■ Exercise objective: Every entry should be transcribed word for word, so that nothing is missing.

[Extracted data entries]

____

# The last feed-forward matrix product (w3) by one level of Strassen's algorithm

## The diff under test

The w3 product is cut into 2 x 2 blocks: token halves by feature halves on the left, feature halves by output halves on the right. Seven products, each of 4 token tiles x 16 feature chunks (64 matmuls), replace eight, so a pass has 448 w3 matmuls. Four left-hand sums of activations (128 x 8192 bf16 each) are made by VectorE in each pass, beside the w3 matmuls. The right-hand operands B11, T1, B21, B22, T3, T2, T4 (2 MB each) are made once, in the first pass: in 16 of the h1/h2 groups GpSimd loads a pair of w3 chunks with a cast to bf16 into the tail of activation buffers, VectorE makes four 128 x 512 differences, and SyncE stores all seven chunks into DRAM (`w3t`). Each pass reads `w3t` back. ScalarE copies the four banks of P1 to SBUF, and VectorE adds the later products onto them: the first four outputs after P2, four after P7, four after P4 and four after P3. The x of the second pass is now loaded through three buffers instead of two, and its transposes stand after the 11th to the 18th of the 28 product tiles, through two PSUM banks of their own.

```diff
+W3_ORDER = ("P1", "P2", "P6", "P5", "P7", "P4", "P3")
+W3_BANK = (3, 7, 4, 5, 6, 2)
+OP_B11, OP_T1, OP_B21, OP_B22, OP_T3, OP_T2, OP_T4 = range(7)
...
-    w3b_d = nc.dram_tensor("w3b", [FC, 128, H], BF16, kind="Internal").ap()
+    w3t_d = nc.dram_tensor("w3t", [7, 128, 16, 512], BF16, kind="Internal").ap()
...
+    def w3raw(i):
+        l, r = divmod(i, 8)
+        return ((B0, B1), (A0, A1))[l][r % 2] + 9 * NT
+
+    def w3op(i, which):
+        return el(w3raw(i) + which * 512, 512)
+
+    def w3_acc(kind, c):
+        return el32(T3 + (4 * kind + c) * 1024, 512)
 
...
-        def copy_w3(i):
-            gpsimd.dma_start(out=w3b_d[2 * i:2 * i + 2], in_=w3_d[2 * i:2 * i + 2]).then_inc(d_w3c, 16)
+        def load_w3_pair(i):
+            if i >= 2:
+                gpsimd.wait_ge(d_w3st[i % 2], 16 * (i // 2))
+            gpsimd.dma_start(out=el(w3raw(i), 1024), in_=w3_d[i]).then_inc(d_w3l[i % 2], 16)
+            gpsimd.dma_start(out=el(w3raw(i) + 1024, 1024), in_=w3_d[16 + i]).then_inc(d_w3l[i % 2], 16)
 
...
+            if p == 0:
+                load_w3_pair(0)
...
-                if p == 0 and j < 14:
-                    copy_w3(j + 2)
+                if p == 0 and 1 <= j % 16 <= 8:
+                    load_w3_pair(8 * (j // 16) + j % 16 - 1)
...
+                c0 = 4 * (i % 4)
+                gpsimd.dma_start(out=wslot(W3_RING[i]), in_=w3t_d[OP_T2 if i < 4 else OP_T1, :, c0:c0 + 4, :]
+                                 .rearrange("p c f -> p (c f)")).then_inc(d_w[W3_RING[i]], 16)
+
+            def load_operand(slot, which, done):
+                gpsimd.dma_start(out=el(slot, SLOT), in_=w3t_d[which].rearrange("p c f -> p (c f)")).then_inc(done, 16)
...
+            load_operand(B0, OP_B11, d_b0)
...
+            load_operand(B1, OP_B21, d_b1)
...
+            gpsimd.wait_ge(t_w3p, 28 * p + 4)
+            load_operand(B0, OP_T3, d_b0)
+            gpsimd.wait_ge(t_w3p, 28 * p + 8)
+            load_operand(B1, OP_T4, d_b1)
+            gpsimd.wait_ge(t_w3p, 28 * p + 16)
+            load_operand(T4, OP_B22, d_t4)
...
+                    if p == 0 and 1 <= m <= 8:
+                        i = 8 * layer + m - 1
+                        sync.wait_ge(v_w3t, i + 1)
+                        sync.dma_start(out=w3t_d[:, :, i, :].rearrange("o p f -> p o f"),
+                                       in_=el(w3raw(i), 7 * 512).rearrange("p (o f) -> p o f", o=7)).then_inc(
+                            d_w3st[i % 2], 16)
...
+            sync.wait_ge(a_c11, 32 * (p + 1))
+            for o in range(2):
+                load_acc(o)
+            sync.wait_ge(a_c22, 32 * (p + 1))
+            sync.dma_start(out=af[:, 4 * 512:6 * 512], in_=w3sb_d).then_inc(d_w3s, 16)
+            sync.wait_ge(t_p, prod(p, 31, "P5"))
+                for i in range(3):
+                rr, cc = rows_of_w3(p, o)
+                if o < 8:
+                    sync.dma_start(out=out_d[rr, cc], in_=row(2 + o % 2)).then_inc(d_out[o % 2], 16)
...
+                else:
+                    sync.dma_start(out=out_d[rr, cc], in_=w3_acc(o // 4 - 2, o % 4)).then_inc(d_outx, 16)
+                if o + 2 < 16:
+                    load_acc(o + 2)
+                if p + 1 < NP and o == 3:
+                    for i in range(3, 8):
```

____

■ Output for this exercise:
# The last feed-forward matrix product (w3) by one level of Strassen's algorithm

## The diff under test

The w3 product is cut into 2 x 2 blocks: token halves by feature halves on the left, feature halves by output halves on the right. Seven products, each of 4 token tiles x 16 feature chunks (64 matmuls), replace eight, so a pass has 448 w3 matmuls. Four left-hand sums of activations (128 x 8192 bf16 each) are made by VectorE in each pass, beside the w3 matmuls. The right-hand operands B11, T1, B21, B22, T3, T2, T4 (2 MB each) are made once, in the first pass: in 16 of the h1/h2 groups GpSimd loads a pair of w3 chunks with a cast to bf16 into the tail of activation buffers, VectorE makes four 128 x 512 differences, and SyncE stores all seven chunks into DRAM (`w3t`). Each pass reads `w3t` back. ScalarE copies the four banks of P1 to SBUF, and VectorE adds the later products onto them: the first four outputs after P2, four after P7, four after P4 and four after P3. The x of the second pass is now loaded through three buffers instead of two, and its transposes stand after the 11th to the 18th of the 28 product tiles, through two PSUM banks of their own.

```diff
+W3_ORDER = ("P1", "P2", "P6", "P5", "P7", "P4", "P3")
+W3_BANK = (3, 7, 4, 5, 6, 2)
+OP_B11, OP_T1, OP_B21, OP_B22, OP_T3, OP_T2, OP_T4 = range(7)
...
-    w3b_d = nc.dram_tensor("w3b", [FC, 128, H], BF16, kind="Internal").ap()
+    w3t_d = nc.dram_tensor("w3t", [7, 128, 16, 512], BF16, kind="Internal").ap()
...
+    def w3raw(i):
+        l, r = divmod(i, 8)
+        return ((B0, B1), (A0, A1))[l][r % 2] + 9 * NT
+
+    def w3op(i, which):
+        return el(w3raw(i) + which * 512, 512)
+
+    def w3_acc(kind, c):
+        return el32(T3 + (4 * kind + c) * 1024, 512)
 
...
-        def copy_w3(i):
-            gpsimd.dma_start(out=w3b_d[2 * i:2 * i + 2], in_=w3_d[2 * i:2 * i + 2]).then_inc(d_w3c, 16)
+        def load_w3_pair(i):
+            if i >= 2:
+                gpsimd.wait_ge(d_w3st[i % 2], 16 * (i // 2))
+            gpsimd.dma_start(out=el(w3raw(i), 1024), in_=w3_d[i]).then_inc(d_w3l[i % 2], 16)
+            gpsimd.dma_start(out=el(w3raw(i) + 1024, 1024), in_=w3_d[16 + i]).then_inc(d_w3l[i % 2], 16)
 
...
+            if p == 0:
+                load_w3_pair(0)
...
-                if p == 0 and j < 14:
-                    copy_w3(j + 2)
+                if p == 0 and 1 <= j % 16 <= 8:
+                    load_w3_pair(8 * (j // 16) + j % 16 - 1)
...
+                c0 = 4 * (i % 4)
+                gpsimd.dma_start(out=wslot(W3_RING[i]), in_=w3t_d[OP_T2 if i < 4 else OP_T1, :, c0:c0 + 4, :]
+                                 .rearrange("p c f -> p (c f)")).then_inc(d_w[W3_RING[i]], 16)
+
+            def load_operand(slot, which, done):
+                gpsimd.dma_start(out=el(slot, SLOT), in_=w3t_d[which].rearrange("p c f -> p (c f)")).then_inc(done, 16)
...
+            load_operand(B0, OP_B11, d_b0)
...
+            load_operand(B1, OP_B21, d_b1)
...
+            gpsimd.wait_ge(t_w3p, 28 * p + 4)
+            load_operand(B0, OP_T3, d_b0)
+            gpsimd.wait_ge(t_w3p, 28 * p + 8)
+            load_operand(B1, OP_T4, d_b1)
+            gpsimd.wait_ge(t_w3p, 28 * p + 16)
+            load_operand(T4, OP_B22, d_t4)
...
+                    if p == 0 and 1 <= m <= 8:
+                        i = 8 * layer + m - 1
+                        sync.wait_ge(v_w3t, i + 1)
+                        sync.dma_start(out=w3t_d[:, :, i, :].rearrange("o p f -> p o f"),
+                                       in_=el(w3raw(i), 7 * 512).rearrange("p (o f) -> p o f", o=7)).then_inc(
+                            d_w3st[i % 2], 16)
...
+            sync.wait_ge(a_c11, 32 * (p + 1))
+            for o in range(2):
+                load_acc(o)
+            sync.wait_ge(a_c22, 32 * (p + 1))
+            sync.dma_start(out=af[:, 4 * 512:6 * 512], in_=w3sb_d).then_inc(d_w3s, 16)
+            sync.wait_ge(t_p, prod(p, 31, "P5"))
+                for i in range(3):
+                rr, cc = rows_of_w3(p, o)
+                if o < 8:
+                    sync.dma_start(out=out_d[rr, cc], in_=row(2 + o % 2)).then_inc(d_out[o % 2], 16)
...
+                else:
+                    sync.dma_start(out=out_d[rr, cc], in_=w3_acc(o // 4 - 2, o % 4)).then_inc(d_outx, 16)
+                if o + 2 < 16:
+                    load_acc(o + 2)
+                if p + 1 < NP and o == 3:
+                    for i in range(3, 8):
```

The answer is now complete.